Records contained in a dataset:

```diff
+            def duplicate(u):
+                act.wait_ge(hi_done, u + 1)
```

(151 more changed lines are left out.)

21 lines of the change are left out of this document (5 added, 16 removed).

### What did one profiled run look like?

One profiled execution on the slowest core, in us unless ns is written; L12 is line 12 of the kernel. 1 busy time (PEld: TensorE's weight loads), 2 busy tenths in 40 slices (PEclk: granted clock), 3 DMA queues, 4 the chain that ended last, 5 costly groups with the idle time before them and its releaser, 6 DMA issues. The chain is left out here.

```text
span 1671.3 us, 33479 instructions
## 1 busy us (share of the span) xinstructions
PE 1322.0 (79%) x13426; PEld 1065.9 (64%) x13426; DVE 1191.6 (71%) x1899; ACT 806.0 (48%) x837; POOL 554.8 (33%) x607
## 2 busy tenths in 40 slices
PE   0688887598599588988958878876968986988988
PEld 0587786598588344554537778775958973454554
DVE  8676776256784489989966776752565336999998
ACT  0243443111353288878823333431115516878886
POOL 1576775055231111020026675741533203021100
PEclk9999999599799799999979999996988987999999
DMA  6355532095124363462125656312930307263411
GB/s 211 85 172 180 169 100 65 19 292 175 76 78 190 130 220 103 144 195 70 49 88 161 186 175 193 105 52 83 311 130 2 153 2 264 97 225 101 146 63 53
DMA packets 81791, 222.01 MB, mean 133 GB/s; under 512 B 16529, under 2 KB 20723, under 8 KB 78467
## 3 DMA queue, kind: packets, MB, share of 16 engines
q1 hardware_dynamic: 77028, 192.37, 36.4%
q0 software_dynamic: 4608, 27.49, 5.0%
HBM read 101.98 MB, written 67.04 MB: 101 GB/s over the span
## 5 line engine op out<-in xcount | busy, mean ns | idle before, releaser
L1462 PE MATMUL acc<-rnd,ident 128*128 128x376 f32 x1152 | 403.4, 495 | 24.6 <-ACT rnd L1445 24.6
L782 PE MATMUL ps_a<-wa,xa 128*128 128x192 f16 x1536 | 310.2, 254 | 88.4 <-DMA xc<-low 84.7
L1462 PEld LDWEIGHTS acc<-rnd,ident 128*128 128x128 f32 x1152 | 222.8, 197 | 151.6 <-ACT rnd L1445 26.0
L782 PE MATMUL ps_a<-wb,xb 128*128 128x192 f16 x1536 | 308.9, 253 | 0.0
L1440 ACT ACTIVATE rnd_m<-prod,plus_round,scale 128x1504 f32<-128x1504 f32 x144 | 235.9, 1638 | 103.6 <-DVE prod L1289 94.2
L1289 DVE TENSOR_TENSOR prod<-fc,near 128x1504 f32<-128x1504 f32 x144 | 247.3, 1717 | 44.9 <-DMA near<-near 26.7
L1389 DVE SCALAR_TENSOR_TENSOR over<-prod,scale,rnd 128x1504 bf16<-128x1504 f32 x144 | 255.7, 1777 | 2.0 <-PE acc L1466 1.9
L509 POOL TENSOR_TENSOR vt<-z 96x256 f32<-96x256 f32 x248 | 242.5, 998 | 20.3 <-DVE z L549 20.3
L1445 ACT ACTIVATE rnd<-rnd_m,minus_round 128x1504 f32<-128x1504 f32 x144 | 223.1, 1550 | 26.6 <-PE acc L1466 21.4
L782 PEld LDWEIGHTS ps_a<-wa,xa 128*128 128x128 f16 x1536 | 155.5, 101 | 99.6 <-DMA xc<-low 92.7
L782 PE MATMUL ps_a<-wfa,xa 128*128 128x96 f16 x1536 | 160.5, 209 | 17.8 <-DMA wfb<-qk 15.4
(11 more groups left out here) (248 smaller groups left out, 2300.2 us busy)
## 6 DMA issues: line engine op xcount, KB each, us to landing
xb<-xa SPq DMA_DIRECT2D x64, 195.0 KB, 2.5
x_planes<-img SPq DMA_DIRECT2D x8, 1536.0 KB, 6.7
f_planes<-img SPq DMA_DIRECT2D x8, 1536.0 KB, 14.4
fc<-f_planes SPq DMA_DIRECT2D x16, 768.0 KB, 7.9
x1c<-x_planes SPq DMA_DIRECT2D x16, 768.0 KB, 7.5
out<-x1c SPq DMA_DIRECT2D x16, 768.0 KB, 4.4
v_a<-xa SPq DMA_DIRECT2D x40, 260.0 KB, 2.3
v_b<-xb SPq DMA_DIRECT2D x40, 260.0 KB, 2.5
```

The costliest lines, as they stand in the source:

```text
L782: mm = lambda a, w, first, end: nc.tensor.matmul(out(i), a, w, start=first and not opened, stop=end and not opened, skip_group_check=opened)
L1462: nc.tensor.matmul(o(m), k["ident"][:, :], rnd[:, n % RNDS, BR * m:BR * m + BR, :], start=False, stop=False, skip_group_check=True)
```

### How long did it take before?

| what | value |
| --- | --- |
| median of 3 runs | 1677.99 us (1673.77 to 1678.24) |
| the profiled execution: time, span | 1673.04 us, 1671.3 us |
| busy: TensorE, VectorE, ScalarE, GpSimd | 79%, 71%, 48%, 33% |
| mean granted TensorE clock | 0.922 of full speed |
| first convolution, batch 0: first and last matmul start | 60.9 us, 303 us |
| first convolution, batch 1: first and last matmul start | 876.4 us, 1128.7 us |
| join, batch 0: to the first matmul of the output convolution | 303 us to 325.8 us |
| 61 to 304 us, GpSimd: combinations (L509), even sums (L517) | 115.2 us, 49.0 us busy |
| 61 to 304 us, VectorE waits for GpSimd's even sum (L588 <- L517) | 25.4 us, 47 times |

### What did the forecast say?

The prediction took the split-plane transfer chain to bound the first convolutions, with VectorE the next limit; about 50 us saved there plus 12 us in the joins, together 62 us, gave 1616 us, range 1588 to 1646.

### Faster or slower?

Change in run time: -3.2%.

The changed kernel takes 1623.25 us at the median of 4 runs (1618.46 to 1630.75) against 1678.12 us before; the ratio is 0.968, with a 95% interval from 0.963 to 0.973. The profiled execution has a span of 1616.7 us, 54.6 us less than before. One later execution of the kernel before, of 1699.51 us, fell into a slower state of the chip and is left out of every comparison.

* [ASSIGNMENT]
Go over the data and return every line that includes the word "more".

* [SOLUTION]
(151 more changed lines are left out.)
(11 more groups left out here) (248 smaller groups left out, 2300.2 us busy)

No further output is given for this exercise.